The Parrotlet family consists of seven members. The Pacific and the Green Rump are the two most popular. Their nearest cousins are the Amazons, and they are almost the same size. Pacifics are bold and may be quite possessive about their cage. Keep a constant check on them and never leave them unaccompanied while everyone is out of their cages; they will not hesitate to get into a fight with another parrot, regardless of size. They are incredibly busy birds, constantly moving from toy to toy and playing. Tidbit seems to become bored with his toys rather rapidly, therefore they must be swapped often.
Pacifics are excellent pets if properly socialized and are a lot of fun with their antics.

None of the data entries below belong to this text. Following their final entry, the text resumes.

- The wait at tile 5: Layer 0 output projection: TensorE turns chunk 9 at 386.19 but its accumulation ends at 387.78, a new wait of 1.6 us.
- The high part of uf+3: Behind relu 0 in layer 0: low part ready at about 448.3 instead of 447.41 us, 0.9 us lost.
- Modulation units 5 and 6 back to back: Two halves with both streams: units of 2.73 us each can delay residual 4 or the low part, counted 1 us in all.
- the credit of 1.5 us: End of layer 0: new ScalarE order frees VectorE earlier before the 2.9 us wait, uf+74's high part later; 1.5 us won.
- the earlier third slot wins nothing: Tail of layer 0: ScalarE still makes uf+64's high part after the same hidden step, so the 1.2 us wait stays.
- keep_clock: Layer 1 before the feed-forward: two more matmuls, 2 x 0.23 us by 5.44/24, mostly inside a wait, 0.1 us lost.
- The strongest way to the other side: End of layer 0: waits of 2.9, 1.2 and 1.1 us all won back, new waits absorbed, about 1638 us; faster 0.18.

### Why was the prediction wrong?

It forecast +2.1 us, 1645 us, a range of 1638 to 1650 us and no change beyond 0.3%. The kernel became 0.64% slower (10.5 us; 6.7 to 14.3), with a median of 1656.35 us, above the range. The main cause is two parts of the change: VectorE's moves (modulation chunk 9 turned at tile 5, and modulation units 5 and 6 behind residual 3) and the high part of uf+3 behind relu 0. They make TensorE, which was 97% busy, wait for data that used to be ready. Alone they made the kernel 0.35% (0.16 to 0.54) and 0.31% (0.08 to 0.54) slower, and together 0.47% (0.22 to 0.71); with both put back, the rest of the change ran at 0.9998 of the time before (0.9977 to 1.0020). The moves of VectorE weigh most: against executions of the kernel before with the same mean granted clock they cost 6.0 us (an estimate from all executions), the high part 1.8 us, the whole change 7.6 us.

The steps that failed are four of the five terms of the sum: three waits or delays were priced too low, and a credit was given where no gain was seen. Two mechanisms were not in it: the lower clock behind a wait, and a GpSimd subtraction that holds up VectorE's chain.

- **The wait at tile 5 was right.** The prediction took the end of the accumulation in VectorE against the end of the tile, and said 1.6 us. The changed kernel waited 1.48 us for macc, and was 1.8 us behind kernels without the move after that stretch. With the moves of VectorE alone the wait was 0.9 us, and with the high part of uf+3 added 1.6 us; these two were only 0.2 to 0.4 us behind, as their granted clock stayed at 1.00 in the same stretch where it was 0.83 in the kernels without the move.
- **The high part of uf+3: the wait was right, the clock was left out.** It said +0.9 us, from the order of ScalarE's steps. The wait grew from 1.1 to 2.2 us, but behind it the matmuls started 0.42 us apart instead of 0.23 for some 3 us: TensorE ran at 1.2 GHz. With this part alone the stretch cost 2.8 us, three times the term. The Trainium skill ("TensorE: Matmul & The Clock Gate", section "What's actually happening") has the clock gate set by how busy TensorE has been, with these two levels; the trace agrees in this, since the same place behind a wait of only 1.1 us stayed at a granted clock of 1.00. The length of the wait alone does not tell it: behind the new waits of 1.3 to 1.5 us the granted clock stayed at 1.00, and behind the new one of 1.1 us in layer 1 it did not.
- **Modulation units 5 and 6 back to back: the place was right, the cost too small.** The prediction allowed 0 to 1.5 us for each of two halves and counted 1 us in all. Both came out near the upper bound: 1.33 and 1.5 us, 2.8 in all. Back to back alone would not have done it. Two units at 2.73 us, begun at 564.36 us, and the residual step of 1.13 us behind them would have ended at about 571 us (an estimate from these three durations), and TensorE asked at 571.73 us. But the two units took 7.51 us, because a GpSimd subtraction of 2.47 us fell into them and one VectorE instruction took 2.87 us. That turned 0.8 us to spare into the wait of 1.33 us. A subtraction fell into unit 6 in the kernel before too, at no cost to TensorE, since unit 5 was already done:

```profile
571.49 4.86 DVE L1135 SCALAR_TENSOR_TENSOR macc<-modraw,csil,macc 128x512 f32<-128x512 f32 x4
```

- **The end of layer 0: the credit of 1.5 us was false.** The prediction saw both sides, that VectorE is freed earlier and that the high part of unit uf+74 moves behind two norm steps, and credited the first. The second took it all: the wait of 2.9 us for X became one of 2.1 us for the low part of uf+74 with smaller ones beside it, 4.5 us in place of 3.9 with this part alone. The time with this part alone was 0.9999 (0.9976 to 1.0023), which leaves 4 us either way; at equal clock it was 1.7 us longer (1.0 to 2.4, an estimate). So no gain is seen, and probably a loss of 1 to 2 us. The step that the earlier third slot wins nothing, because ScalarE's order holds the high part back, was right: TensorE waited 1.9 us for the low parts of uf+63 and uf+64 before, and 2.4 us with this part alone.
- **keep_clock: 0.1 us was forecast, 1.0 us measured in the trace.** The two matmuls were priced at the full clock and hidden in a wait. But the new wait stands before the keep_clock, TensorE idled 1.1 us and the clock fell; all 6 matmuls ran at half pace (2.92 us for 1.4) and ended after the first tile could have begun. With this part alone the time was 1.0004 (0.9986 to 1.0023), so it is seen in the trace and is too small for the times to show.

Parrotlets are a relatively new popular species in aviculture, however, they are thought to survive for 20-25 years.
Scientific Name: Forpus Coelestis
Common Name: Pacific Parrotlet, Celestial Parrotlet
Native To: South America
Introducing my Pacific Parrotlet: Tidbit here is a Pacific Parrotlet. He’s probably the most upbeat bird I’ve ever seen. When we first brought him home, it took him about 3 minutes to adjust to his new cage and surroundings. Within 5 minutes, he seemed to have always been here. He enjoys having his head stroked and chirps like a cricket. Pacifics are the second smallest parrot, weighing around 30 grams on average (1 ounce). These men had hushed, almost gentle tones. Tidbit yells louder than Willie the Quaker mumbles. Tidbit is obsessed with plastic bags and green leafy vegetables; just the sight of them causes him to start chattering and dashing back and forth. I’m still not sure whether it’s because he loves destroying them or because they irritate him.
Keeping Pacific Parrotlets
Pet parrotlets are best maintained as single birds. Ideally, the newborn parrotlet should be put with its new owner between the ages of six and ten weeks. They’ve been weaned, and their connection instinct is at its peak. If put in a loving and caring environment, the parrotlet will become a part of the family. Females are often “one-person” birds, and they will frequently attack everyone else in the same manner as their Amazon relatives. Males have a particular individual, but they will frequently accept other persons, even strangers, handling them.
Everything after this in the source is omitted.